═════ Task material
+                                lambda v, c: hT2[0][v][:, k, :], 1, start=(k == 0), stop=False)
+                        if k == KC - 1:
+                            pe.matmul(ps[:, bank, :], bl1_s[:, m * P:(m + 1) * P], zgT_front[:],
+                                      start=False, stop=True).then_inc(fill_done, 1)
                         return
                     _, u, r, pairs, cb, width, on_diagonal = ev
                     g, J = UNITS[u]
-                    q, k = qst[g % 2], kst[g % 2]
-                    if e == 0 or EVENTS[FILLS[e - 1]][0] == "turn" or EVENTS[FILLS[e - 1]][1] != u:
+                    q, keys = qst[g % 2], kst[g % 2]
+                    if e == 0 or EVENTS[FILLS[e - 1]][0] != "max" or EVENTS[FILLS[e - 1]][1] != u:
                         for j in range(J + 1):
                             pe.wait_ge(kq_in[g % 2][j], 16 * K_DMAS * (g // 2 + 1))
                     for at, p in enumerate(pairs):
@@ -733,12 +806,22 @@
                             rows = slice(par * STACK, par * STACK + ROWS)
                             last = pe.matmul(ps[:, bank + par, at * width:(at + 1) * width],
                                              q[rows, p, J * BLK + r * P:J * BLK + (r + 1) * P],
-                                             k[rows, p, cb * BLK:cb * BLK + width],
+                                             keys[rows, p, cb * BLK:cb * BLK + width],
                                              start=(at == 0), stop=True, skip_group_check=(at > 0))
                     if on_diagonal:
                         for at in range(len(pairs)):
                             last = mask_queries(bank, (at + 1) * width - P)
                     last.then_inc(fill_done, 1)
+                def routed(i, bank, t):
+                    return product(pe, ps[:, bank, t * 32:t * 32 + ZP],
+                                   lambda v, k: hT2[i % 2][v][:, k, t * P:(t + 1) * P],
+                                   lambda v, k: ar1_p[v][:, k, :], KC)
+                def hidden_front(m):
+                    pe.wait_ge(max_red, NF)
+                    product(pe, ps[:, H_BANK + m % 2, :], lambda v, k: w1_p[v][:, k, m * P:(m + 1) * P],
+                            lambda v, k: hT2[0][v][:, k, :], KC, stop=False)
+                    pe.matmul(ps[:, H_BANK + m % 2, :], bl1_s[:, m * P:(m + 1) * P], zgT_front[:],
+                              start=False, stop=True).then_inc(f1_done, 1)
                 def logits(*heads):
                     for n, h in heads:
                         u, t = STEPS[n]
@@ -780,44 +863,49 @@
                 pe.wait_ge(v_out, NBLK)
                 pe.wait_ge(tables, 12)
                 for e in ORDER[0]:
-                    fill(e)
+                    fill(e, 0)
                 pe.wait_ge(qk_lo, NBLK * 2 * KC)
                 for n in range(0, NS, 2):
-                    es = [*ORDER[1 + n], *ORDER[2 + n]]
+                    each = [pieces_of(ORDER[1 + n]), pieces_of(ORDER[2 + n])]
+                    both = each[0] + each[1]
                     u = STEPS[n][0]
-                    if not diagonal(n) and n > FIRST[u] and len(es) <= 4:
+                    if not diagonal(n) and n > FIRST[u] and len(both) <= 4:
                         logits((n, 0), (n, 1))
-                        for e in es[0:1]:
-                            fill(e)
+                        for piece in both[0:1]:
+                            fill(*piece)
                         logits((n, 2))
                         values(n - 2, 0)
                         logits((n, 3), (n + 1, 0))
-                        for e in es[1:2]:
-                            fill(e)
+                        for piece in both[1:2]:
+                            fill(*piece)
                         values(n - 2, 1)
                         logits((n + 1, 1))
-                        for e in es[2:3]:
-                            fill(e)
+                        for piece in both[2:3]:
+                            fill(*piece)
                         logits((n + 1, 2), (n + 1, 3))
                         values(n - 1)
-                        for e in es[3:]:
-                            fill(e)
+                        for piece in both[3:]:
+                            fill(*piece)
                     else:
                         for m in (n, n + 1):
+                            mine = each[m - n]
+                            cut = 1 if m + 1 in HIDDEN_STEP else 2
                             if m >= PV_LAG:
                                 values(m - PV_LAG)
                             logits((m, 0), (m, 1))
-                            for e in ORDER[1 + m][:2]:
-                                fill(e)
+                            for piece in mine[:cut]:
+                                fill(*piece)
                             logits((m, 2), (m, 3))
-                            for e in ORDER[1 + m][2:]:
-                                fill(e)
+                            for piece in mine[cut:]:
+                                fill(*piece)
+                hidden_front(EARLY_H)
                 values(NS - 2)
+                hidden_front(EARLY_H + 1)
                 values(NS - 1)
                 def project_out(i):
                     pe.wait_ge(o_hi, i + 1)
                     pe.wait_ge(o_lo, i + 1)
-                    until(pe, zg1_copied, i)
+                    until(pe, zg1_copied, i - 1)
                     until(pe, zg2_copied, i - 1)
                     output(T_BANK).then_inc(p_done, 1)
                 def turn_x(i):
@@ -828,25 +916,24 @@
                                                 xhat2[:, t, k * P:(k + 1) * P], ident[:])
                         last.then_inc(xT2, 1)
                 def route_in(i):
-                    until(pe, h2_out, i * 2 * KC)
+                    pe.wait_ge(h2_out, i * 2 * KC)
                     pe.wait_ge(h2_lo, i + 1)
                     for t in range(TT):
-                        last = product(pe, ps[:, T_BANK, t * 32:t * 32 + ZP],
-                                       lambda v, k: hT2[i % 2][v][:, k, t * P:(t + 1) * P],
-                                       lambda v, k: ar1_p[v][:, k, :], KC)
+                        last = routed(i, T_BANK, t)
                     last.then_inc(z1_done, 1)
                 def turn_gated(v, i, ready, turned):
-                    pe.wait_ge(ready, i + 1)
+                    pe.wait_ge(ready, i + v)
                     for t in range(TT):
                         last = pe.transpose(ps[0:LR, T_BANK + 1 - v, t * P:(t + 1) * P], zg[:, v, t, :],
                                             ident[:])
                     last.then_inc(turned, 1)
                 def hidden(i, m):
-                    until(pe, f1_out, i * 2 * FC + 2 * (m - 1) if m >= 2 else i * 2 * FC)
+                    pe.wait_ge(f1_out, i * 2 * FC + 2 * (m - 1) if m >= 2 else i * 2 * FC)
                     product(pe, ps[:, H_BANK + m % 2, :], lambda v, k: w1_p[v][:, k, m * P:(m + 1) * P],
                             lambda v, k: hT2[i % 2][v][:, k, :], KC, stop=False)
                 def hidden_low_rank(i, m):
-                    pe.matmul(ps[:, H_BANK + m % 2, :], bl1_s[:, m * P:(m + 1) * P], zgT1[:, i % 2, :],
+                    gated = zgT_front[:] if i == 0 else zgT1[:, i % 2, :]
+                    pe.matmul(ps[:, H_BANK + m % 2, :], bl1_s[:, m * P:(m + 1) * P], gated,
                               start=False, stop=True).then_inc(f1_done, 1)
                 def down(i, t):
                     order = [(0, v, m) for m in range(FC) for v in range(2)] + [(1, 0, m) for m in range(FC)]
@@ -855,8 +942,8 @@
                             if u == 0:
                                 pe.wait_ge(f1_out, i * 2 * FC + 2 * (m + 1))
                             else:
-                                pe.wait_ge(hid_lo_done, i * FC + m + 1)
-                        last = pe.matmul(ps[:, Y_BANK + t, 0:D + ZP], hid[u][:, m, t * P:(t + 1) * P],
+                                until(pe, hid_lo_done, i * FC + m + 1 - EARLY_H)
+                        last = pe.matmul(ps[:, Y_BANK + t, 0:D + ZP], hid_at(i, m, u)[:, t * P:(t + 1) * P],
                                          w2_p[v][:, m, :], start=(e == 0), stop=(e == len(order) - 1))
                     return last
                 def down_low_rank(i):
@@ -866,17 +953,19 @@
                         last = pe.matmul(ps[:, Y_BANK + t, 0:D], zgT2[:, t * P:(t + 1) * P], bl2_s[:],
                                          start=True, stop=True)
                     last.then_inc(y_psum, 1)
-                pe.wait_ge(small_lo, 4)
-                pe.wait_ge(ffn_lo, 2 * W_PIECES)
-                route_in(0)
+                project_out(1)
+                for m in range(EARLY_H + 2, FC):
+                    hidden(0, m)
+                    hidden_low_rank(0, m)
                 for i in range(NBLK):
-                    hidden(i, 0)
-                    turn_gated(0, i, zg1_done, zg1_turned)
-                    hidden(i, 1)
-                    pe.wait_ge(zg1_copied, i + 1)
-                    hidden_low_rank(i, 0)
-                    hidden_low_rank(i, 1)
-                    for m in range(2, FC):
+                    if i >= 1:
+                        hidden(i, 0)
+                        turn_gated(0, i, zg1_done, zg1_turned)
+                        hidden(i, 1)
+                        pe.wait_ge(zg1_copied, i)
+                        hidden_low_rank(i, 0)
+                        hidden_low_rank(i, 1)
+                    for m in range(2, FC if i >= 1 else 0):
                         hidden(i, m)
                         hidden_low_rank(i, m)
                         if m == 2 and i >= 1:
══════════
Output exactly one stretch of the listing: from the line containing "else zgT1[:, i % 2, :]" through the line containing "hid[u][:, m, t", both end lines included.

▶ _Response_
+                    gated = zgT_front[:] if i == 0 else zgT1[:, i % 2, :]
+                    pe.matmul(ps[:, H_BANK + m % 2, :], bl1_s[:, m * P:(m + 1) * P], gated,
                               start=False, stop=True).then_inc(f1_done, 1)
                 def down(i, t):
                     order = [(0, v, m) for m in range(FC) for v in range(2)] + [(1, 0, m) for m in range(FC)]
@@ -855,8 +942,8 @@
                             if u == 0:
                                 pe.wait_ge(f1_out, i * 2 * FC + 2 * (m + 1))
                             else:
-                                pe.wait_ge(hid_lo_done, i * FC + m + 1)
-                        last = pe.matmul(ps[:, Y_BANK + t, 0:D + ZP], hid[u][:, m, t * P:(t + 1) * P],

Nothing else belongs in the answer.